● Data for analysis:
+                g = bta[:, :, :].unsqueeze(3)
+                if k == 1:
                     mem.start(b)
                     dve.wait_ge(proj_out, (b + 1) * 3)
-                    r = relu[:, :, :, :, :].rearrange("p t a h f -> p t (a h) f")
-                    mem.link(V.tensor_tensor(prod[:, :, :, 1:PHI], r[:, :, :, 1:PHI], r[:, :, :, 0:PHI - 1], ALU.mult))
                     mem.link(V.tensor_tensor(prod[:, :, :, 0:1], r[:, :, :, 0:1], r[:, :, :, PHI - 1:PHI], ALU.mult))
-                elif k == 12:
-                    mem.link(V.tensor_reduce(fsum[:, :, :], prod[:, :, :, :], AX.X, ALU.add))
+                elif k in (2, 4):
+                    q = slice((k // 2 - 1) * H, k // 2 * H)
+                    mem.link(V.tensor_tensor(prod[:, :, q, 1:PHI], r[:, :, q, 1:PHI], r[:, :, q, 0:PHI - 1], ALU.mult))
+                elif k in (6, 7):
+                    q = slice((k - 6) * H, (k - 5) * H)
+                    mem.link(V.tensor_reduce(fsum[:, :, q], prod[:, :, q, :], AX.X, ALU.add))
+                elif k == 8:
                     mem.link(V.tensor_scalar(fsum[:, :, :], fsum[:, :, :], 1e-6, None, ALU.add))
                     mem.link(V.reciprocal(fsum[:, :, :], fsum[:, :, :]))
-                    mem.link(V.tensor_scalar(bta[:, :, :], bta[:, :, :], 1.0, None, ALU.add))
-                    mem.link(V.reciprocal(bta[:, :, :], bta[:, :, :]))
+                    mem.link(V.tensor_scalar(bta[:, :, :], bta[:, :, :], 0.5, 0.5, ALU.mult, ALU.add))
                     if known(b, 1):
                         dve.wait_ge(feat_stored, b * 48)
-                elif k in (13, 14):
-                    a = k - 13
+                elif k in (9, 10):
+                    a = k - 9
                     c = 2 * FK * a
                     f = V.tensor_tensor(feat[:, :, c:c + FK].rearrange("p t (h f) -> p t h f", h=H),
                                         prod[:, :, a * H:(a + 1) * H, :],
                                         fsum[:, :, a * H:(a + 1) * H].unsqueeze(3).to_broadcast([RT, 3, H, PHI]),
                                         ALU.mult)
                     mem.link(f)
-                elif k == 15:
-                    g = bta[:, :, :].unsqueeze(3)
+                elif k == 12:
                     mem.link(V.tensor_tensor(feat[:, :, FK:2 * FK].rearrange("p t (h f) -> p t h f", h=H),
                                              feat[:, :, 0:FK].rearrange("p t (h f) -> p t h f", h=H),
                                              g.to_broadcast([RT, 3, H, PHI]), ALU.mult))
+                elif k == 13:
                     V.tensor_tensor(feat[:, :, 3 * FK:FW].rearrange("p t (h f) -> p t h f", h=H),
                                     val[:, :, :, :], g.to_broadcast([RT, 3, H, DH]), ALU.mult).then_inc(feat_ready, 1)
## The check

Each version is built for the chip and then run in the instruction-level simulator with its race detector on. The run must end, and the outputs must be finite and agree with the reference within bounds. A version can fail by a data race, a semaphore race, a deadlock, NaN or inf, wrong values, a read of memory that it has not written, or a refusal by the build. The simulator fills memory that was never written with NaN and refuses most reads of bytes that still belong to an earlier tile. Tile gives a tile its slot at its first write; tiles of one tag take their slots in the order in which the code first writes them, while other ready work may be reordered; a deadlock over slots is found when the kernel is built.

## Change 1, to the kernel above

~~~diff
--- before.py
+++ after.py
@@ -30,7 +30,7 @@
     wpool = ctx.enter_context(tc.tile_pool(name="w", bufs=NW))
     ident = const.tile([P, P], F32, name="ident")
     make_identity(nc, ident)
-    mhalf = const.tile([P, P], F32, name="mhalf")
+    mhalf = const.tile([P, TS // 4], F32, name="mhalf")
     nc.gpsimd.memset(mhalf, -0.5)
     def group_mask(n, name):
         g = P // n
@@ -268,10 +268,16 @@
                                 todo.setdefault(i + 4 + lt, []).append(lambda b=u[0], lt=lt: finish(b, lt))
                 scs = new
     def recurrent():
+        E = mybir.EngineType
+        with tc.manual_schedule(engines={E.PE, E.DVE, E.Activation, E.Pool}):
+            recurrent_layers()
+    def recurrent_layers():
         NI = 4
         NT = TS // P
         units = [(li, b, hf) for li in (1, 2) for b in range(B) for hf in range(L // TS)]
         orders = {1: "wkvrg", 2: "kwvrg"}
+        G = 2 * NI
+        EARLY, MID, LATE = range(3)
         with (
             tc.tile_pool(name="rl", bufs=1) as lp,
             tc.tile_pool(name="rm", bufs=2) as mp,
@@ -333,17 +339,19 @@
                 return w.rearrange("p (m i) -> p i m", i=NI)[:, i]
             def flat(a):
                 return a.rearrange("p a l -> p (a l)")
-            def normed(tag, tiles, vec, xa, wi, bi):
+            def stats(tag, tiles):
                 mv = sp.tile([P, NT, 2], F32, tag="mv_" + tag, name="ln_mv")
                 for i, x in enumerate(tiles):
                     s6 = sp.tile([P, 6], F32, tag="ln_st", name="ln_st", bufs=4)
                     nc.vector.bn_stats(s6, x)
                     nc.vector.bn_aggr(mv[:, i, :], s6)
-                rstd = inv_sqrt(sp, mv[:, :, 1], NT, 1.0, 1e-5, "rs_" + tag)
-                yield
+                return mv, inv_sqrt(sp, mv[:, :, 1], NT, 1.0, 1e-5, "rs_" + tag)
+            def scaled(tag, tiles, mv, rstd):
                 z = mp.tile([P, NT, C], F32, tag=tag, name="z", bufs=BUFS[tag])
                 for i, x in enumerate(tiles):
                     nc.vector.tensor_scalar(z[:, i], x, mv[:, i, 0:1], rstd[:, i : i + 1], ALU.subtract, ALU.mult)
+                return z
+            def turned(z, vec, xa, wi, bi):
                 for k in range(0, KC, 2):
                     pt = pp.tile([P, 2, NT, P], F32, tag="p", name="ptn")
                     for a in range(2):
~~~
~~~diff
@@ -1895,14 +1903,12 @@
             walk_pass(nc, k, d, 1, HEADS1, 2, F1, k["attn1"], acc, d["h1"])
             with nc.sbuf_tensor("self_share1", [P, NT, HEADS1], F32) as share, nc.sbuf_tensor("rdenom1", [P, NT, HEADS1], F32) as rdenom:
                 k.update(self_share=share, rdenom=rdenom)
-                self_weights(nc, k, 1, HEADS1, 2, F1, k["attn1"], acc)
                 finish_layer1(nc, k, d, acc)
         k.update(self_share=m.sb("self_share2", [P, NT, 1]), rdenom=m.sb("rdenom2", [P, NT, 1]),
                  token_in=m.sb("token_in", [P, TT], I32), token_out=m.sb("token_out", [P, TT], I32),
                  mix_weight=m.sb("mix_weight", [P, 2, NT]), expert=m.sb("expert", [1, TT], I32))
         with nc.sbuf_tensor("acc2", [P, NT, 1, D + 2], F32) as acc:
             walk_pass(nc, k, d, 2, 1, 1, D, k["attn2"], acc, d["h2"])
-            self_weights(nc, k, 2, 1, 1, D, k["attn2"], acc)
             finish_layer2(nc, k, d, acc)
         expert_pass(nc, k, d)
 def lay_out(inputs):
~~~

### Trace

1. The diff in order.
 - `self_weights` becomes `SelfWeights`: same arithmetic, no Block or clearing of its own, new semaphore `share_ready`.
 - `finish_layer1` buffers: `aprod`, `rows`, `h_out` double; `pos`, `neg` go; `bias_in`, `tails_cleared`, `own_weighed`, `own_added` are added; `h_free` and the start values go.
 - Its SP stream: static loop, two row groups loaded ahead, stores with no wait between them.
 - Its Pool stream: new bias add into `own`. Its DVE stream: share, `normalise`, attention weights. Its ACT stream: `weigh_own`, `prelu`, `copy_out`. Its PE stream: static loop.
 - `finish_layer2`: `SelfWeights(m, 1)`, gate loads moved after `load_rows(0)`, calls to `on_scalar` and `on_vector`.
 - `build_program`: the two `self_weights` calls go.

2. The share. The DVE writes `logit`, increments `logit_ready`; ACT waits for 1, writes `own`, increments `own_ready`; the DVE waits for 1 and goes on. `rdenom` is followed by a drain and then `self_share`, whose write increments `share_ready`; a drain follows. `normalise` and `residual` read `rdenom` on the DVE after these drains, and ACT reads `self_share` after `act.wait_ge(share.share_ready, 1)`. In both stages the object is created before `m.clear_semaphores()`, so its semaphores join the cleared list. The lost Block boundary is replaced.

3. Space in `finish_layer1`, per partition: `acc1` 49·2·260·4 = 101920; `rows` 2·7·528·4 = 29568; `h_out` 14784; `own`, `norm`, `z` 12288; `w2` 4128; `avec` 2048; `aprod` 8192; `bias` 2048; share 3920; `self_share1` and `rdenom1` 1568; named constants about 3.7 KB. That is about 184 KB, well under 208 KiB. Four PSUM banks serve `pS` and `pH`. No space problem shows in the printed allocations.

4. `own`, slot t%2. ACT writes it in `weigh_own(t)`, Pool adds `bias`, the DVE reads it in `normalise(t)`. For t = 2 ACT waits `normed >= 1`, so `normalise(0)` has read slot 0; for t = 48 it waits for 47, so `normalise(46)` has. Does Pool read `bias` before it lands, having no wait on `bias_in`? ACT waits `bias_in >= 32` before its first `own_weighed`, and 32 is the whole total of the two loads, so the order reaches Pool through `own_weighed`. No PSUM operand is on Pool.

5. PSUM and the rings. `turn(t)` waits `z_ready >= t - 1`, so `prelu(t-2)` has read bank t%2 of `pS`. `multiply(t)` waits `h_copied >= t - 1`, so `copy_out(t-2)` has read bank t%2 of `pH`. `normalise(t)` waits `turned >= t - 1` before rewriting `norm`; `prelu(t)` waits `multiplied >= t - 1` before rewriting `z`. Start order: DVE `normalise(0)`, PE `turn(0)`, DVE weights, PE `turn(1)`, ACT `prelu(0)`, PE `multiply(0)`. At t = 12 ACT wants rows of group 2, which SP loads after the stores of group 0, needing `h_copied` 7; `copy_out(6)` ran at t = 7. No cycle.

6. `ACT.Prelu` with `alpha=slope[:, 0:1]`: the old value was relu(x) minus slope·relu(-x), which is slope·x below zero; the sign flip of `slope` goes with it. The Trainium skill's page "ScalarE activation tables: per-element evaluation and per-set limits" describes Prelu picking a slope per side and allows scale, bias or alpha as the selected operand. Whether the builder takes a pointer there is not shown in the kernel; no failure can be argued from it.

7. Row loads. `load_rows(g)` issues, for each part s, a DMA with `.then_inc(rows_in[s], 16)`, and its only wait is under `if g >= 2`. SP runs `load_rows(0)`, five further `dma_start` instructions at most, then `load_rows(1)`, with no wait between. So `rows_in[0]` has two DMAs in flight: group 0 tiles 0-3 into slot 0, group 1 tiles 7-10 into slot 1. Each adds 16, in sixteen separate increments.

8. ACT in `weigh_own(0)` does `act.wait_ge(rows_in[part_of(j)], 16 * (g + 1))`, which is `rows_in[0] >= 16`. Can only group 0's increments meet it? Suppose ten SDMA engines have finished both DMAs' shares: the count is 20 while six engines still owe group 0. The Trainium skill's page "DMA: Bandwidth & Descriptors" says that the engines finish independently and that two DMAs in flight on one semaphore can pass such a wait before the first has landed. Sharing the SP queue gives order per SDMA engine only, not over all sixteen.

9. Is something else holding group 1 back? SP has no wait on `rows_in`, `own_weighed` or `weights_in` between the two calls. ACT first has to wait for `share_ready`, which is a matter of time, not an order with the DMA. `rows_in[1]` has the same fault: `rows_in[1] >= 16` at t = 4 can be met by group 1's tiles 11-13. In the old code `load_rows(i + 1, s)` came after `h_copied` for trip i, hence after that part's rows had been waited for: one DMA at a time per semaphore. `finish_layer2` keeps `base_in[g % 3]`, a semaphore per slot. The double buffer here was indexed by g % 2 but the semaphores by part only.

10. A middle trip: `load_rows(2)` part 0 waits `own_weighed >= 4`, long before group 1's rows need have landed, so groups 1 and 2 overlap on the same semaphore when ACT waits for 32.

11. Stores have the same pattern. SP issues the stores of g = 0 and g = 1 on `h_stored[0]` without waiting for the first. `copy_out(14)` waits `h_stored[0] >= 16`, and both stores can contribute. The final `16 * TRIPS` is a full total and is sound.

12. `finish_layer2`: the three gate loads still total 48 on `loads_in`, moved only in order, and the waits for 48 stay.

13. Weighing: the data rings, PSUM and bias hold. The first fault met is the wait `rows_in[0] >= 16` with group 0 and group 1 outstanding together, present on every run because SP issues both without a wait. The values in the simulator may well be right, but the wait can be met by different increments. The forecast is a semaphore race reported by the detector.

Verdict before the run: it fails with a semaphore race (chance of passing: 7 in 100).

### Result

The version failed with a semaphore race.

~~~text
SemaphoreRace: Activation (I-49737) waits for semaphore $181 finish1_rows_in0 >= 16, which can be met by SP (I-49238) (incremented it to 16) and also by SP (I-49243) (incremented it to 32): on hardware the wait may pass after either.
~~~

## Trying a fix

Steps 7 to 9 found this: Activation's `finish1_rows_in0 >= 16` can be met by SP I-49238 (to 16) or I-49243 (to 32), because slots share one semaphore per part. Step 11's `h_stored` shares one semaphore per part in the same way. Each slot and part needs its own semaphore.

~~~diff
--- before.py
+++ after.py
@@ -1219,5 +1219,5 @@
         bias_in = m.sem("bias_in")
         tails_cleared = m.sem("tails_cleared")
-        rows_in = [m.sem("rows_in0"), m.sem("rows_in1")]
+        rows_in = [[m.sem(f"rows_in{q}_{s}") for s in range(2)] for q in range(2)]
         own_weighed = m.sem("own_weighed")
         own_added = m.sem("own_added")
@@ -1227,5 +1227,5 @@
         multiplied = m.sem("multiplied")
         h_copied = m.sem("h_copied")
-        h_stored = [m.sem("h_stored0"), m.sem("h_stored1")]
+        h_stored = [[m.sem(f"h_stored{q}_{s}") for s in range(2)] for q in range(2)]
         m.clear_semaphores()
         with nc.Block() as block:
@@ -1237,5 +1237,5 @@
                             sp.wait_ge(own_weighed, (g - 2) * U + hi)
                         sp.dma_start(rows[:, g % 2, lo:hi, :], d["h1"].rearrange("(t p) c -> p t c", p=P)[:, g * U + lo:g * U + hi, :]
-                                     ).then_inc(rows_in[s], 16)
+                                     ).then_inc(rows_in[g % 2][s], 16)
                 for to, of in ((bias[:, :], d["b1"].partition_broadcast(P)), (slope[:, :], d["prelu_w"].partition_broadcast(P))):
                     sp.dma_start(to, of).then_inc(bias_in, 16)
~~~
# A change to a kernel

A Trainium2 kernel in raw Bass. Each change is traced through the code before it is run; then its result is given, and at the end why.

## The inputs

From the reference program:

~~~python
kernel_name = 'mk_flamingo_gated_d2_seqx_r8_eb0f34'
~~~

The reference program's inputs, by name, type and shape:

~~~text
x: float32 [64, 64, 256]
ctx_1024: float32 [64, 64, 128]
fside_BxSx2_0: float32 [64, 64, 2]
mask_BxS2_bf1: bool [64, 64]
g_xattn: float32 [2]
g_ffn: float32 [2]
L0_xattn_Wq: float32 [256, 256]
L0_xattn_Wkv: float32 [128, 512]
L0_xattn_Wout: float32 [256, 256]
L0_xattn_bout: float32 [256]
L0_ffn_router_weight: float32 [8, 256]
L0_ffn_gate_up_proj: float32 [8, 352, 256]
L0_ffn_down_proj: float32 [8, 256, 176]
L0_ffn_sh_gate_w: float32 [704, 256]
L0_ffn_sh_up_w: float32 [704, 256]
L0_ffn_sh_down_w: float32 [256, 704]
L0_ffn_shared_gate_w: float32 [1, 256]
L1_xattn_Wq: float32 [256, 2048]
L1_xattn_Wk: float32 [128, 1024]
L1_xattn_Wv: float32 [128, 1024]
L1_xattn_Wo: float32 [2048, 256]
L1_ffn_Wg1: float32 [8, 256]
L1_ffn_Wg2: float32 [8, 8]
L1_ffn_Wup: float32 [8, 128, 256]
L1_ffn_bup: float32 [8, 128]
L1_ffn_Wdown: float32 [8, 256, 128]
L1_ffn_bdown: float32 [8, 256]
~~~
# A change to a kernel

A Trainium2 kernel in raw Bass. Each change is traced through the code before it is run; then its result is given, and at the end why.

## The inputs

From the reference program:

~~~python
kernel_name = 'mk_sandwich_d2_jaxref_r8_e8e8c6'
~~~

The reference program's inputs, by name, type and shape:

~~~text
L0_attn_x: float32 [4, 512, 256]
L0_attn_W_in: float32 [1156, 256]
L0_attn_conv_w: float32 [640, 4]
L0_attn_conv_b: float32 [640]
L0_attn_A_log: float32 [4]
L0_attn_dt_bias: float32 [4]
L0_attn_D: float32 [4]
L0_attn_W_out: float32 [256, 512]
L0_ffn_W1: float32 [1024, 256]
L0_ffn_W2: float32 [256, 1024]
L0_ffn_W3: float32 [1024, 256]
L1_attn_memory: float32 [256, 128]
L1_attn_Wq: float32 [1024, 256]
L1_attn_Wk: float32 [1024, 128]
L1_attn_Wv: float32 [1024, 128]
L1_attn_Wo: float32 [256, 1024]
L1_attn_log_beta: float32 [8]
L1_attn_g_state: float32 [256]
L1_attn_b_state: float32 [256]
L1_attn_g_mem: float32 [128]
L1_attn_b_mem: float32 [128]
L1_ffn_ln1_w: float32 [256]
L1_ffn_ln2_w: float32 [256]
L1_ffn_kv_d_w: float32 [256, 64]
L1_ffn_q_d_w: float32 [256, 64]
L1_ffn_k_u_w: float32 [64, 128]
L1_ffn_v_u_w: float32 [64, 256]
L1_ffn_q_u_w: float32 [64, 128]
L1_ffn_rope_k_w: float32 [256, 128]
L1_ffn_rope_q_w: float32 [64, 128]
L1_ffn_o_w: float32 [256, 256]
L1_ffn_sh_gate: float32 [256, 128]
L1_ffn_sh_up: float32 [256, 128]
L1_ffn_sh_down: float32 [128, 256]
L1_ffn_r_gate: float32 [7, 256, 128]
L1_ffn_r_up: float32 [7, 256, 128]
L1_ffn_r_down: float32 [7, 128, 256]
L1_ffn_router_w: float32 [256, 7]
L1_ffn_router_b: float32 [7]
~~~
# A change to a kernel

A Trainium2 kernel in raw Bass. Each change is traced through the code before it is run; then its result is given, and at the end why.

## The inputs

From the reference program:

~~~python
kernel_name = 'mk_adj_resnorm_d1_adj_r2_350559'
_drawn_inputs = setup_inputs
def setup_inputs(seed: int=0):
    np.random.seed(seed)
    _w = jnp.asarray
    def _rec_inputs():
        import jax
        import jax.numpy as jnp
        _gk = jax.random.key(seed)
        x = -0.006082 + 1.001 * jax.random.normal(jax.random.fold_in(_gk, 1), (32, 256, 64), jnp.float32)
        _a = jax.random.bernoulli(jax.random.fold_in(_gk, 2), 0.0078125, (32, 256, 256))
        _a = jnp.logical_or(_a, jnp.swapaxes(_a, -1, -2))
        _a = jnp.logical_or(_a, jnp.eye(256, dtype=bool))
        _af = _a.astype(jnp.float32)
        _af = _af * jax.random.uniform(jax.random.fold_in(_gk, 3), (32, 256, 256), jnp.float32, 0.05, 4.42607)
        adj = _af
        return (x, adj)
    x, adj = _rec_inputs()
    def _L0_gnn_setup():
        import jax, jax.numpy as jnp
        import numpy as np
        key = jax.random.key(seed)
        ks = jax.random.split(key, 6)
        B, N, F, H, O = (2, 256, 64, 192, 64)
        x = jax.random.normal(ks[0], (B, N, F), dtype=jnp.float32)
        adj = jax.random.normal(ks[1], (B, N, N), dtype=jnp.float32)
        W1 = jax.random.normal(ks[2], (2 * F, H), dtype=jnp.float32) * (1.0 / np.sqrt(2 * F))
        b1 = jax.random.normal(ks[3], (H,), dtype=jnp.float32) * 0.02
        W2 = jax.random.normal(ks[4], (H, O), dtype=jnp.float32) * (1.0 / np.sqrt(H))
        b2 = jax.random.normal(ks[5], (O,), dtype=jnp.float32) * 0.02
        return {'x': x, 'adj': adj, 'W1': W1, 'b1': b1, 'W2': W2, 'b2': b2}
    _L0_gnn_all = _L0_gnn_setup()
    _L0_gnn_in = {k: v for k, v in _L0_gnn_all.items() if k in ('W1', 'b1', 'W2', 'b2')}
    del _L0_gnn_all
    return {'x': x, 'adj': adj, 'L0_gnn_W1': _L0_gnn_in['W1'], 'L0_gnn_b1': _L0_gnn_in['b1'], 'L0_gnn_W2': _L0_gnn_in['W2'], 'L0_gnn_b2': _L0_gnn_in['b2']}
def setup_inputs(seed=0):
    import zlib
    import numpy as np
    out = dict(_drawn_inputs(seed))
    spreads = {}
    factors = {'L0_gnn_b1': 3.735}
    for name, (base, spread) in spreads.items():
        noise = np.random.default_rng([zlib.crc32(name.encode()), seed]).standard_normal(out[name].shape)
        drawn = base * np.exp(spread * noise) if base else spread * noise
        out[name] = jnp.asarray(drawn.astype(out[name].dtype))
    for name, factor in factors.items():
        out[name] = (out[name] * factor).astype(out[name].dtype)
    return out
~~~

● Exercise aim:
For the string "SelfWeights", find every line of the material that contains it, and copy each one.

● Answer space:
 - `self_weights` becomes `SelfWeights`: same arithmetic, no Block or clearing of its own, new semaphore `share_ready`.
 - `finish_layer2`: `SelfWeights(m, 1)`, gate loads moved after `load_rows(0)`, calls to `on_scalar` and `on_vector`.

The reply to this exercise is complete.